WORK REQUEST ▸ Transcribe, word for word and without additions, each line below from the one containing "in two loads" through the one containing "product loop r=0.", both ends included.

DATA TO PROCESS ▸
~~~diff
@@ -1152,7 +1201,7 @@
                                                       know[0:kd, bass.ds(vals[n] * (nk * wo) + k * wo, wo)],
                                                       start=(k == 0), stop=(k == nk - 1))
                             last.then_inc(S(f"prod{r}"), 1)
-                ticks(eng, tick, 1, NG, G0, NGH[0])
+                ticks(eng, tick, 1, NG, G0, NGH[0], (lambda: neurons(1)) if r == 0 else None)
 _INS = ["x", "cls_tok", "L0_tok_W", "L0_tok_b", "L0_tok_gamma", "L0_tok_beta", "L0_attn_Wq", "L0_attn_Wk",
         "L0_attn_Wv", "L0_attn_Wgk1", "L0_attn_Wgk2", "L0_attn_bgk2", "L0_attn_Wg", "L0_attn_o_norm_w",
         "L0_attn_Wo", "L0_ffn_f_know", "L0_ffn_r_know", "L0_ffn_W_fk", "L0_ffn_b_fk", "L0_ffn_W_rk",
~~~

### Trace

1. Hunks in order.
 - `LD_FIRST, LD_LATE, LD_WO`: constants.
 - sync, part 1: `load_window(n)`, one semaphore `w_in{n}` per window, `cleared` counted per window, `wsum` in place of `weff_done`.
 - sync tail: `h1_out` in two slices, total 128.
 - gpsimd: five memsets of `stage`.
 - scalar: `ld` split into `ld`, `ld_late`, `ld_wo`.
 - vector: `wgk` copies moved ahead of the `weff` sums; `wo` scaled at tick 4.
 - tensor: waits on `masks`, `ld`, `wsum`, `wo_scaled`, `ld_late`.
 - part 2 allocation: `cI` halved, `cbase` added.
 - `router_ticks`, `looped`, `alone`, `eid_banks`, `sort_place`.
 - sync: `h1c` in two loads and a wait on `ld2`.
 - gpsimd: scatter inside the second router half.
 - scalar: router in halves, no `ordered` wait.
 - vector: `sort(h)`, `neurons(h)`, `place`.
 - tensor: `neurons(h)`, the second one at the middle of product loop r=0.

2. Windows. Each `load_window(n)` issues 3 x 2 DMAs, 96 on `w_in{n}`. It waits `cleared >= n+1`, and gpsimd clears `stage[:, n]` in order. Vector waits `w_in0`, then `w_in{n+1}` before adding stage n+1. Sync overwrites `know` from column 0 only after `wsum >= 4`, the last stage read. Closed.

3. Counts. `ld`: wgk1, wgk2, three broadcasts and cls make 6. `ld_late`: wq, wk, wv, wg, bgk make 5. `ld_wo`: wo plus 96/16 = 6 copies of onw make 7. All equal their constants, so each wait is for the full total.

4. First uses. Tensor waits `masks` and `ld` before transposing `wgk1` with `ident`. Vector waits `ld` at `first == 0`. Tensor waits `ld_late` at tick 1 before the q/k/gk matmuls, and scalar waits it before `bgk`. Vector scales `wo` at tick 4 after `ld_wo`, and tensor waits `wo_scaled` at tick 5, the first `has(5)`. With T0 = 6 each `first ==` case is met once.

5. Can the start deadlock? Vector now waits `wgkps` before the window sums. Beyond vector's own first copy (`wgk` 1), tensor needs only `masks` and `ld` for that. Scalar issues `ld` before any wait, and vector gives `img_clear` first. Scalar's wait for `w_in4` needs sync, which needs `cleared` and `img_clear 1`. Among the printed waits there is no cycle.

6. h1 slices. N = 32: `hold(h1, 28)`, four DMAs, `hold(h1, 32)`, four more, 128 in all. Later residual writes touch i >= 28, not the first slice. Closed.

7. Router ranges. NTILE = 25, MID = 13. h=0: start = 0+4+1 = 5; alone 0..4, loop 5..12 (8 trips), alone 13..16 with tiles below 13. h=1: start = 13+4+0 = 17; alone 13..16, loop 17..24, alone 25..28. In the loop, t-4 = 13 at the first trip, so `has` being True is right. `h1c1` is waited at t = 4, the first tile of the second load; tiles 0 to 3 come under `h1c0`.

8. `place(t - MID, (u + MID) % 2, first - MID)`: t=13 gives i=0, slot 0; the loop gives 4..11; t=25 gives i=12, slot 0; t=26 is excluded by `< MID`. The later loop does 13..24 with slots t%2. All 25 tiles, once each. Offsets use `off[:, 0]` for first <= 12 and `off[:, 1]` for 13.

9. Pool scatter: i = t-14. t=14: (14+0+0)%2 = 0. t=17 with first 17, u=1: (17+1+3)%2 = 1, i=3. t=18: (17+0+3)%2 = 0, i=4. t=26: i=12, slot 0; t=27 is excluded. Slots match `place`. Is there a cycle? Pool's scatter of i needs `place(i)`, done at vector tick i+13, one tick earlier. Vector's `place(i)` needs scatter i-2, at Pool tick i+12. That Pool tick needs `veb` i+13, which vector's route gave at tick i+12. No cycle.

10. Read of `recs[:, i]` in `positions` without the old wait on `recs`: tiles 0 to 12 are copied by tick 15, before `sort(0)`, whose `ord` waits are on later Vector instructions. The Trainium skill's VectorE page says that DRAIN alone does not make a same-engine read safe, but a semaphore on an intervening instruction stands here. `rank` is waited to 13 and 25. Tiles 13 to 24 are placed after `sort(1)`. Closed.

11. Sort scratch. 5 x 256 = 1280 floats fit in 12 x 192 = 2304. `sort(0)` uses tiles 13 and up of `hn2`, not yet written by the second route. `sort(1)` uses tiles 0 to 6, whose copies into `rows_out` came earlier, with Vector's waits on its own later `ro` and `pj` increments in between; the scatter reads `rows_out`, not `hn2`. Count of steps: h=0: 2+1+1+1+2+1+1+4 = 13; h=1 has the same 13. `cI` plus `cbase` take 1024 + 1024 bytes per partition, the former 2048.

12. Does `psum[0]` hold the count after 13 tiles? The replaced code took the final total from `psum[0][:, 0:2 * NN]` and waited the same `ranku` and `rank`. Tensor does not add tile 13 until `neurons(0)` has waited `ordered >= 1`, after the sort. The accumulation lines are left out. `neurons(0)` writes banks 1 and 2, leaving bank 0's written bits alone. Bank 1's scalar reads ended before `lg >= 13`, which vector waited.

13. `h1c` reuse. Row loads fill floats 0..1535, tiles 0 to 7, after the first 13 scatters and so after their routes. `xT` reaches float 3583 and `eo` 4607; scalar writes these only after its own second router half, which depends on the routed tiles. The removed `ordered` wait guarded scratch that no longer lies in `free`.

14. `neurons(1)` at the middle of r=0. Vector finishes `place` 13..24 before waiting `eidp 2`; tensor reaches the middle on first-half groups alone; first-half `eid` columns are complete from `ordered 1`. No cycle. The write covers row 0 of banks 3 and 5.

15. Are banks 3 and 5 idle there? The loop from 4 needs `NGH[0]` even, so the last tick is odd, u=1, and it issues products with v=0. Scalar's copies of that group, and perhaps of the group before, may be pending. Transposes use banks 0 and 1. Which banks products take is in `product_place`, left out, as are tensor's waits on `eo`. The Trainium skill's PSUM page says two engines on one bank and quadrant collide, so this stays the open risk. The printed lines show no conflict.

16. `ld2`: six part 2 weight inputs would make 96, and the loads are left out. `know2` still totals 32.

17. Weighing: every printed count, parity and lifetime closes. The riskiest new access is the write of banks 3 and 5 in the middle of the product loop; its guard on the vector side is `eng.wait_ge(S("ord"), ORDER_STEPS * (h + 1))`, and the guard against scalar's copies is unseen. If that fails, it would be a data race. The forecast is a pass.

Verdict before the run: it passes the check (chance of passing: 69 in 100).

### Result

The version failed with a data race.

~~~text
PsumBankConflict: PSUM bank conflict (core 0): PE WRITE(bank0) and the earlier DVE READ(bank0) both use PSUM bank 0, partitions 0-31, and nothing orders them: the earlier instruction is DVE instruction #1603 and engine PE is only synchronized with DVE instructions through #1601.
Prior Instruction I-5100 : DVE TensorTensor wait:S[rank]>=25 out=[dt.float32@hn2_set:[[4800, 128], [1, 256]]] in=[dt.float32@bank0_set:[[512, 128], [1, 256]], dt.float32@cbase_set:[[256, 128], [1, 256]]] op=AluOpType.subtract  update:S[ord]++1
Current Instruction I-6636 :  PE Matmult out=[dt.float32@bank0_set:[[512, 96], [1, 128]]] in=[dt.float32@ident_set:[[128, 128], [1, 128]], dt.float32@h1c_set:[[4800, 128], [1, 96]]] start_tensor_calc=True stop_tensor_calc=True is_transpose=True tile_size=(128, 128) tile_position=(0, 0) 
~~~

REPLY ▸
 - sync: `h1c` in two loads and a wait on `ld2`.
 - gpsimd: scatter inside the second router half.
 - scalar: router in halves, no `ordered` wait.
 - vector: `sort(h)`, `neurons(h)`, `place`.
 - tensor: `neurons(h)`, the second one at the middle of product loop r=0.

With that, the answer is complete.